[[ SUPPLIED MATERIAL, beginning ]]

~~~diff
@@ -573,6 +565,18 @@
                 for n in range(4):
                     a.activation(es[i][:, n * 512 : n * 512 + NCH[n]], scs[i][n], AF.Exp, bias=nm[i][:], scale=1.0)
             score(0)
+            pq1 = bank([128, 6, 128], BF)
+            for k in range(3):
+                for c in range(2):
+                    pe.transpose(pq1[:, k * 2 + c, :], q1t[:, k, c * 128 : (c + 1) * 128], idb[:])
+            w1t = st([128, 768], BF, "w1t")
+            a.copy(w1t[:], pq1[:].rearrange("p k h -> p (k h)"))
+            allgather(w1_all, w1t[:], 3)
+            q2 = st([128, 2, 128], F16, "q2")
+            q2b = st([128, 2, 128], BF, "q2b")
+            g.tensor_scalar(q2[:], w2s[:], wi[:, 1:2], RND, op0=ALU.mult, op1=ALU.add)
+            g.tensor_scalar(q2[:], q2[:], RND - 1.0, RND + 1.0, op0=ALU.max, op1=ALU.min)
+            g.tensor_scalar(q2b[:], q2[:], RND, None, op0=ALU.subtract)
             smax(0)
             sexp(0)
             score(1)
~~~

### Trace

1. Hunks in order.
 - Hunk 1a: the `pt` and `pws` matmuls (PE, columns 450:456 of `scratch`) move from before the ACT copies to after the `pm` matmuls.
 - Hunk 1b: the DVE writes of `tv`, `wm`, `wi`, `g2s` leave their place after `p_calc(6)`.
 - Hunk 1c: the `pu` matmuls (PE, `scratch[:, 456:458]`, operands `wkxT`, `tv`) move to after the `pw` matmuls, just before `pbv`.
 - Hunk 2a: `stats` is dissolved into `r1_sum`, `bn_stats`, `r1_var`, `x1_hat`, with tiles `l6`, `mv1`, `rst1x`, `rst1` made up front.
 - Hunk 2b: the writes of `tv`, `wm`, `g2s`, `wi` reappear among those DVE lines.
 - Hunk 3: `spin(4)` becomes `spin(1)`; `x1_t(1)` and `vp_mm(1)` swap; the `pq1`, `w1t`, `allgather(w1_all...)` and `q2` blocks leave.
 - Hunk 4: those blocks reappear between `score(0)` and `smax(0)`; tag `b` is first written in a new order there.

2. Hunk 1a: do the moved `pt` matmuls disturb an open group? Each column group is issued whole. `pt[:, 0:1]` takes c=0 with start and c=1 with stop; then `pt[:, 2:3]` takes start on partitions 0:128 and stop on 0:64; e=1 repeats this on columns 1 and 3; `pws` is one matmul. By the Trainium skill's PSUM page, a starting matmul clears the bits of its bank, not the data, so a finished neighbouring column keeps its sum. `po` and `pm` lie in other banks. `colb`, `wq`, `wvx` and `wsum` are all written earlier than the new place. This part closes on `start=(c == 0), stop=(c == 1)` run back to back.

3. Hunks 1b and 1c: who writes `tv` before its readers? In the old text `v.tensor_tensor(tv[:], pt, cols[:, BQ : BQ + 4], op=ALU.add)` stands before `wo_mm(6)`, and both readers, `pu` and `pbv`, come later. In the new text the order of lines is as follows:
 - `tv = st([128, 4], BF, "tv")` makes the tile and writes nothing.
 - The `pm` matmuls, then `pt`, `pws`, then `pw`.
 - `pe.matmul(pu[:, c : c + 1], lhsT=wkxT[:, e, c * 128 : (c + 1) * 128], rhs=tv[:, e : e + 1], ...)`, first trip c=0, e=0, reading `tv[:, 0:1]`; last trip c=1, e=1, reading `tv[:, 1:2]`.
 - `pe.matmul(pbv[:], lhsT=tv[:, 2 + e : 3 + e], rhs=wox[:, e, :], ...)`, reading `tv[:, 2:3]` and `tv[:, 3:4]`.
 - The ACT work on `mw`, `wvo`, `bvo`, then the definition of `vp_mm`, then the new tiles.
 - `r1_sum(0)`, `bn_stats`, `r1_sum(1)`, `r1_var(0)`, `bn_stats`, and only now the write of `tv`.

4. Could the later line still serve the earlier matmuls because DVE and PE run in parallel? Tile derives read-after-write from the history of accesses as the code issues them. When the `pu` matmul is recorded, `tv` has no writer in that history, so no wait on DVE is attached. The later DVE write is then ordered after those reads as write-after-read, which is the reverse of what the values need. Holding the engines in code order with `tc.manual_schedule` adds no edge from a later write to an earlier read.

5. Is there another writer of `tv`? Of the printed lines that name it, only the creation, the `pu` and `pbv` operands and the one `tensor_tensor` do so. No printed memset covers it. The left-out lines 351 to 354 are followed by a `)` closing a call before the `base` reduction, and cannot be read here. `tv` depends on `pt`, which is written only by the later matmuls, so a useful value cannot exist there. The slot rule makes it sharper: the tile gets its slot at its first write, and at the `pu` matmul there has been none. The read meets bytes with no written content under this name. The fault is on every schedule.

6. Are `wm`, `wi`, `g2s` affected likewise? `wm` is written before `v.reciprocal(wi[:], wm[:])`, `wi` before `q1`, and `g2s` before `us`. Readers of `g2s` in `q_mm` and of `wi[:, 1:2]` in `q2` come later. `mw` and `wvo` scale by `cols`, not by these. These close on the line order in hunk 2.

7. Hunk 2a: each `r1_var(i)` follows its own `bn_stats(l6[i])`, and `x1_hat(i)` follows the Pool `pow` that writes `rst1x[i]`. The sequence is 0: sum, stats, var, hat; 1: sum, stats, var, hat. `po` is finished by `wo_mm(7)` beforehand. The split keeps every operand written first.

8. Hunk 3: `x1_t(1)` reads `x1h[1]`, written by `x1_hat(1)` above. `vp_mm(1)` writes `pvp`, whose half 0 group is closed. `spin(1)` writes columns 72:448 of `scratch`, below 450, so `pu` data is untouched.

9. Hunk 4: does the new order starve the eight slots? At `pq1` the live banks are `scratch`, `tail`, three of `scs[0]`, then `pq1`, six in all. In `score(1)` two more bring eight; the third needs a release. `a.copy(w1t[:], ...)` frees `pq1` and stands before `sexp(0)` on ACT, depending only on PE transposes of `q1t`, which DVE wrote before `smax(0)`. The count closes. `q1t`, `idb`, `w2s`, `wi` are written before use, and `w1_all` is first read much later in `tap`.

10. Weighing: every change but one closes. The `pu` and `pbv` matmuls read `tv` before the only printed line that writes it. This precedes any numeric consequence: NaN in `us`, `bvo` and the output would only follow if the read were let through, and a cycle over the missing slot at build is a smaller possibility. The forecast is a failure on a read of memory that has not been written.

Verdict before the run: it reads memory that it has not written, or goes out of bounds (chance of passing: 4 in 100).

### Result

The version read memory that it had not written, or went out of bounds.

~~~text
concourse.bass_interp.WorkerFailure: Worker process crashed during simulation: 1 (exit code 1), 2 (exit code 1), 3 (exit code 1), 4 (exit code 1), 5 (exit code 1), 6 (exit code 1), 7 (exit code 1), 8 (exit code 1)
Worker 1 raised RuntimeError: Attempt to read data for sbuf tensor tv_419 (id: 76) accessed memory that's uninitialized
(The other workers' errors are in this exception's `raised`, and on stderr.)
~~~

[[ SUPPLIED MATERIAL, end ]]

**TASK DETAILS**
All lines with the word "blocks" need to be copied from the data above.

**OUTPUT**
 - Hunk 3: `spin(4)` becomes `spin(1)`; `x1_t(1)` and `vp_mm(1)` swap; the `pq1`, `w1t`, `allgather(w1_all...)` and `q2` blocks leave.
 - Hunk 4: those blocks reappear between `score(0)` and `smax(0)`; tag `b` is first written in a new order there.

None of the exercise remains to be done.